Saturday, July 6, 2013

Will the NHS Survive in England?

Can England’s NHS Survive? Mixed Reviews and Reactions
Some critics have suggested the NHS faces a crisis that only be resolved by altering the fundamental principles of which  it was founded – provision of funding from general taxation, with care being free at the point of care.
Nicholas Butler, MD, Department of Health Services Research and Policy, London School of Halth Servics Rsearch and Policy, London School of Hygiene and Tropical Medicine,  New England Journal of Medicine,  July 4, 2013
It sounds odd, doesn’t it?  Questioning whether the NHS, the U.K.s wildly ropular 65 year old universal health program will survive.  It’s a little like questioning whether Medicare, also wildly popular, will survive.
That’s why I found three articles in the July 4 New England Journal of Medicine, so fascinating.
·         In the first, Nicholas Black, MD, asks how England can possibly cope with public austerity with no growth in NHS expenditures and administrative reorganization.  It is trying to do so by: 1)handing over NHS administration from nonclinical managers to general practitioners; 2) reducing staff pay, while increasing productivity; 3) coping with a lack of managerial capacity, while training GPs to feel comfortable with rationing care and reducing funds to their local hospitals. It’s a tough trick, and it isn’t going well.  Yet Dr. Black is optimistic because 1) “enterprising” clinicians, managers, and politicians are learning to work together; 2) the public remains enthusiastic over the NHS;  3) innovation is underway by bringing health care and social services under one budget.

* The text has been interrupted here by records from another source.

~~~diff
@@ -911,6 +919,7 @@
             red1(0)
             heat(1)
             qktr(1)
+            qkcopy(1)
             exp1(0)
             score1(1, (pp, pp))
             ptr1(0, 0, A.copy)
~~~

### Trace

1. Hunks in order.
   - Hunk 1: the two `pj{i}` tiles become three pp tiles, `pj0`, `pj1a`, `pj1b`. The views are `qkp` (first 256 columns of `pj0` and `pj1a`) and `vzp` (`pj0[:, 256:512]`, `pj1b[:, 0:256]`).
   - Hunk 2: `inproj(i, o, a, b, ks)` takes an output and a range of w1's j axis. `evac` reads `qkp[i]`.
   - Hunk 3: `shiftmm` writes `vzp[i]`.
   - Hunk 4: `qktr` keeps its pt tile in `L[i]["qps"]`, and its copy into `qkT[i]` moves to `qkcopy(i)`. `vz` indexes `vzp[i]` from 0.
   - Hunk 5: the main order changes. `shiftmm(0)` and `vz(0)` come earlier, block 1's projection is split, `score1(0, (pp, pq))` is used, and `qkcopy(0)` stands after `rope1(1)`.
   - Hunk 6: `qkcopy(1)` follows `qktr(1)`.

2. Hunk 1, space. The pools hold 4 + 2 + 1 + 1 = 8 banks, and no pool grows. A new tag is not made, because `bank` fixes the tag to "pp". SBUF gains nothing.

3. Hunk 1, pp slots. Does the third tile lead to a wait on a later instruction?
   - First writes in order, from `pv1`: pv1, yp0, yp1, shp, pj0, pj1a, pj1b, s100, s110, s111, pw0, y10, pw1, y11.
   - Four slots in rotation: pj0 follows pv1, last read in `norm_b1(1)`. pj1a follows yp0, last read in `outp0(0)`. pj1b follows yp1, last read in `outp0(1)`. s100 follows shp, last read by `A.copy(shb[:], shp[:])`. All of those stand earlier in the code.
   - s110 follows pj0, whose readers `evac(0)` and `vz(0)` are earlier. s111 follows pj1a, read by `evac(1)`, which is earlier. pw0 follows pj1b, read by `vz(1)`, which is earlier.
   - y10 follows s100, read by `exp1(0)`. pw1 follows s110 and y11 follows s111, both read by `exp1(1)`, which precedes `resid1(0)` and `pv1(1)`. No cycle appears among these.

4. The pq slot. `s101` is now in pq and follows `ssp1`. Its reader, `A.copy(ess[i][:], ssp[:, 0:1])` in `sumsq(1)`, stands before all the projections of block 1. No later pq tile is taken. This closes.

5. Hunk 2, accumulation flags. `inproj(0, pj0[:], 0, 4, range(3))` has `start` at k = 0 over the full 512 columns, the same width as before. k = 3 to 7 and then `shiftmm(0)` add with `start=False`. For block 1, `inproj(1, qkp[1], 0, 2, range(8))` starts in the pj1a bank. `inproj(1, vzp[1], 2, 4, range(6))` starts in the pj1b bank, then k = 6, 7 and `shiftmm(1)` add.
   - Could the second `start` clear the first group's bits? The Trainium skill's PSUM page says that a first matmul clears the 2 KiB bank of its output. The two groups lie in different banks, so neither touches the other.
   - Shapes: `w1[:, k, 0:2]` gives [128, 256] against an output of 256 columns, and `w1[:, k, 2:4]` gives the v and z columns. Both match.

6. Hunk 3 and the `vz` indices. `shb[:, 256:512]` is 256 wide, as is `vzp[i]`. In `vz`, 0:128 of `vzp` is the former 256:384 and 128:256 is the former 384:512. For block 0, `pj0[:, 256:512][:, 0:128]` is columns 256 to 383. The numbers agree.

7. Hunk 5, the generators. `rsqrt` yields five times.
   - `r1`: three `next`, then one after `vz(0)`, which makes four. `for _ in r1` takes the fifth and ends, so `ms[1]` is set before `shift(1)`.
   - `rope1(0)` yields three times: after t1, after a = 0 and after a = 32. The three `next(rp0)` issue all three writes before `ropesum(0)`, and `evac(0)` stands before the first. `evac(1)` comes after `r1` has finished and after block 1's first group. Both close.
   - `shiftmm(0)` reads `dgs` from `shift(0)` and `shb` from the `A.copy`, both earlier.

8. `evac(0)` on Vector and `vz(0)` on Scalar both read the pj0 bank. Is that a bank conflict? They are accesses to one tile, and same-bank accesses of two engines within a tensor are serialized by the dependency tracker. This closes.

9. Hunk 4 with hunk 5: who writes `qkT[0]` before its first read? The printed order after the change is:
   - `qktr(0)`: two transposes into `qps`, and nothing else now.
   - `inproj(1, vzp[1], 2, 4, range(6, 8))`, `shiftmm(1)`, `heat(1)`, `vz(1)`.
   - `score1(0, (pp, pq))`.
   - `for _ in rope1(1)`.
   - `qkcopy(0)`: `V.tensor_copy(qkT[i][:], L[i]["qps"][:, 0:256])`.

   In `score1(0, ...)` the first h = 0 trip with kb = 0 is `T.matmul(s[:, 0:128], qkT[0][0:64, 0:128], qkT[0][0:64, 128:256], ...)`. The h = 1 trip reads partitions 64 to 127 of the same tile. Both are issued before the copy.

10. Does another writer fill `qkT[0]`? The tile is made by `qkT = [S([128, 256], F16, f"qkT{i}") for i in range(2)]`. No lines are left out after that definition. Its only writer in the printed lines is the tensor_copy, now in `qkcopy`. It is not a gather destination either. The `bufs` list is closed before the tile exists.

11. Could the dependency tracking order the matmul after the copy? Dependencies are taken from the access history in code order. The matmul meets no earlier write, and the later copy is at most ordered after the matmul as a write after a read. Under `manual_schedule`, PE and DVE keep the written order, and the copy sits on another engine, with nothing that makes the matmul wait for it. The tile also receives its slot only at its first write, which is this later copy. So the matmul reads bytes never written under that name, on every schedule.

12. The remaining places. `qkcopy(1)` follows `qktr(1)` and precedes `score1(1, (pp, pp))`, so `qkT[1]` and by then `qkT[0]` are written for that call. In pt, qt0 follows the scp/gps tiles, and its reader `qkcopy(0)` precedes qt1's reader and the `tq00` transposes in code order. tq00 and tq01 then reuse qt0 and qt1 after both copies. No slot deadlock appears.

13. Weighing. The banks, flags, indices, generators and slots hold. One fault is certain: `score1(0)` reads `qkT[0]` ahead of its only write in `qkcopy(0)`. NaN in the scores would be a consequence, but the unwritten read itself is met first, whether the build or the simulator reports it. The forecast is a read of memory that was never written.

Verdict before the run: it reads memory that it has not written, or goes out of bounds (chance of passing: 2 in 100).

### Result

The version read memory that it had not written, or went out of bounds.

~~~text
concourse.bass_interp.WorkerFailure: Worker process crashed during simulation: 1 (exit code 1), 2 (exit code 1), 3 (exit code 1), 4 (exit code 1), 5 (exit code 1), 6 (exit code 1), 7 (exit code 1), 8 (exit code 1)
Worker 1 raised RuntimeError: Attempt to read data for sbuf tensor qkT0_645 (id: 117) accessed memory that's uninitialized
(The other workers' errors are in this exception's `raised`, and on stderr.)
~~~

·         The second article, “NICE: Moving Onward” is by Micahel Rawlins, MD, chairman of NICE from 1999-2013.   NICE stands for the National Institute for Clinical Excellence.  Rawlins is a NICE enthusiast, who believes NICE helps assure care that meets the highest possible standards. It does this through the collaborative efforts of citizens,  doctors, policy makers, and managers, and other health professionals working together to establish guidance programs, setting performance standards backed by metrics, and offering information services based on the latest evidence available.   Rawlins is particularly sanguine over the intergration of health care and social services under one budget.   Rawlins is pessimistic that the U.S. has the “political will” to set the priorities to make universal health care possible in the U.S.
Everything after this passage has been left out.